In consideration of the services rendered pursuant to Section 2.B. of this
Agreement, the Administrator shall receive a fee of $5.00 per year per account
of each beneficial holder of shares in the Funds, which shall be payable no
later than January 31 of the following year.
7. EXPENSES
The Administrator will bear all expenses in connection with the performance
of its services under this Agreement, except that the Administrator will be
reimbursed by the Funds for the out-of-pocket costs incurred in connection with
this Agreement or by third parties who are performing services as permitted by
paragraph 2. The Funds will bear certain other expenses to be incurred in their
operation, including: taxes, interest, brokerage fees and commissions, if any;
charges of custodians and transfer and dividend disbursing agents; certain
insurance premiums; outside auditing and legal expenses; cost of maintenance of
the Funds' existence; cost attributable to investor services, including without
limitation, telephone and personnel expenses; charges of accounting, internal
auditing, and pricing of portfolio securities for the Funds, including the
charges of an independent pricing service; costs of preparing and printing
prospectuses and statement of additional information for regulatory purposes and
for distribution to existing shareholders; costs of shareholders' reports and
meeting of the shareholders of the Funds and of the officers or the Board of
Trustees of the Trust; and any extraordinary expenses.
8. STANDARD OF CARE
The Administrator shall exercise its best judgment in rendering the
services under this Agreement.
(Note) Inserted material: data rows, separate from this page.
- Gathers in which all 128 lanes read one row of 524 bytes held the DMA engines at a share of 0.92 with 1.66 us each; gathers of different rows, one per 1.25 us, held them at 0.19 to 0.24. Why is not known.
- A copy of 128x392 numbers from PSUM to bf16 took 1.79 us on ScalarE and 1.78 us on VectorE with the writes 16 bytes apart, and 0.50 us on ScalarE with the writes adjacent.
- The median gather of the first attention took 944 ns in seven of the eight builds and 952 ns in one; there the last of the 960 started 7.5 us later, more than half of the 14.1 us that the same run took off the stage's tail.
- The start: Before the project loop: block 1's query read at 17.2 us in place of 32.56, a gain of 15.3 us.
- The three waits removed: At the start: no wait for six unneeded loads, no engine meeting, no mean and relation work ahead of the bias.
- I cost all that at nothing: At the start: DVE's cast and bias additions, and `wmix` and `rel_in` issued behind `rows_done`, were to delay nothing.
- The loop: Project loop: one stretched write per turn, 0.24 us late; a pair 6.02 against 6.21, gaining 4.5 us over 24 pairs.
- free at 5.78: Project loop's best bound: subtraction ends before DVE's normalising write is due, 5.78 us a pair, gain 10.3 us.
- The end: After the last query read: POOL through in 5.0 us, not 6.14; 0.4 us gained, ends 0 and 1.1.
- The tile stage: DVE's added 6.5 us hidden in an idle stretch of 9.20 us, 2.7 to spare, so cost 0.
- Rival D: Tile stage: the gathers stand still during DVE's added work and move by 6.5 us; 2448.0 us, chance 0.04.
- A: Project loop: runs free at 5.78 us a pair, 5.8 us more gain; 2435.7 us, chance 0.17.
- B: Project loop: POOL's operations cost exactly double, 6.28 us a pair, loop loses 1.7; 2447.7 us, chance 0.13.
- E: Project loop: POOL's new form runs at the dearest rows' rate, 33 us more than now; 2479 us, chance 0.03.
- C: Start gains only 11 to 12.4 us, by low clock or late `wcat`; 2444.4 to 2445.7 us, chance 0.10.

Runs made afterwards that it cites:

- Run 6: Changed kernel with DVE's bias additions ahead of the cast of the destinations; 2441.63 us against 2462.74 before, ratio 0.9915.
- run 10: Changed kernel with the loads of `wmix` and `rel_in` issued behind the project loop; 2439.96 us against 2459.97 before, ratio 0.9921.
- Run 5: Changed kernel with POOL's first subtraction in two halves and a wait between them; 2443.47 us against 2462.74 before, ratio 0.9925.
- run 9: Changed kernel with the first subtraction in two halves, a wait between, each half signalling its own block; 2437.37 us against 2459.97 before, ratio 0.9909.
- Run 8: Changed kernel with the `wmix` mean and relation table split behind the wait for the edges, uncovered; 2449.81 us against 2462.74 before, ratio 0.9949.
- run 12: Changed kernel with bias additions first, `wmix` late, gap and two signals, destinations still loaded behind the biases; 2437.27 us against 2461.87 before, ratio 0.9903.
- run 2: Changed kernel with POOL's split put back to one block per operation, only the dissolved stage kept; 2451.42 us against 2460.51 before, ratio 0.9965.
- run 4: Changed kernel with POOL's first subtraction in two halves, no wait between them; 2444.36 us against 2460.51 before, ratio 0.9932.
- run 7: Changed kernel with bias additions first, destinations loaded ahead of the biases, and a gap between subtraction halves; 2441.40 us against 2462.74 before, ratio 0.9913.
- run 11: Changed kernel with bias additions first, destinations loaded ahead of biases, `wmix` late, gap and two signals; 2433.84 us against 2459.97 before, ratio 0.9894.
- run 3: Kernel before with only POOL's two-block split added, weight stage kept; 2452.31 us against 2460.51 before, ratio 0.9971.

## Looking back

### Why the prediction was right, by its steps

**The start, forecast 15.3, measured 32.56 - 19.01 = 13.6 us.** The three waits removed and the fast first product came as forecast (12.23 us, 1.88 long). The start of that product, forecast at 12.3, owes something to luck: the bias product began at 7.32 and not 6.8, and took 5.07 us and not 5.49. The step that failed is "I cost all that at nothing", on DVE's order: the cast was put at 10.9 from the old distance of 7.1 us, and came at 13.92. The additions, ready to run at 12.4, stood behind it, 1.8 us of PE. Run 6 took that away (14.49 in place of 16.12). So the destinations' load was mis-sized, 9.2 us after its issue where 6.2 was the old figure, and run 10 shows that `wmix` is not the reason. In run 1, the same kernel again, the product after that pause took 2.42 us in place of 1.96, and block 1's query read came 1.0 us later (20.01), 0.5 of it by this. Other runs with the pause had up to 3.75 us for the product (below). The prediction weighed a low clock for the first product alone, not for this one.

The Administrator shall not be liable for any
error or judgment or mistake of law or for any loss suffered by the Funds or the
Funds' shareholders in connection with the matter to which this Agreement
relates, provided that nothing herein shall be deemed to protect or purport to
protect the Administrator against liability to the Funds or to its shareholders
to which the Administrator would otherwise be subject by reason of willful
misfeasance, bad faith or gross negligence on its part in the performance of its
duties or by reason of the Administrator's reckless disregard of its obligations
and duties under this Agreement. As used in this Section 8, the term
"Administrator" shall include any officers, directors, employees, or other
affiliates of the Administrator performing services with respect to the Funds.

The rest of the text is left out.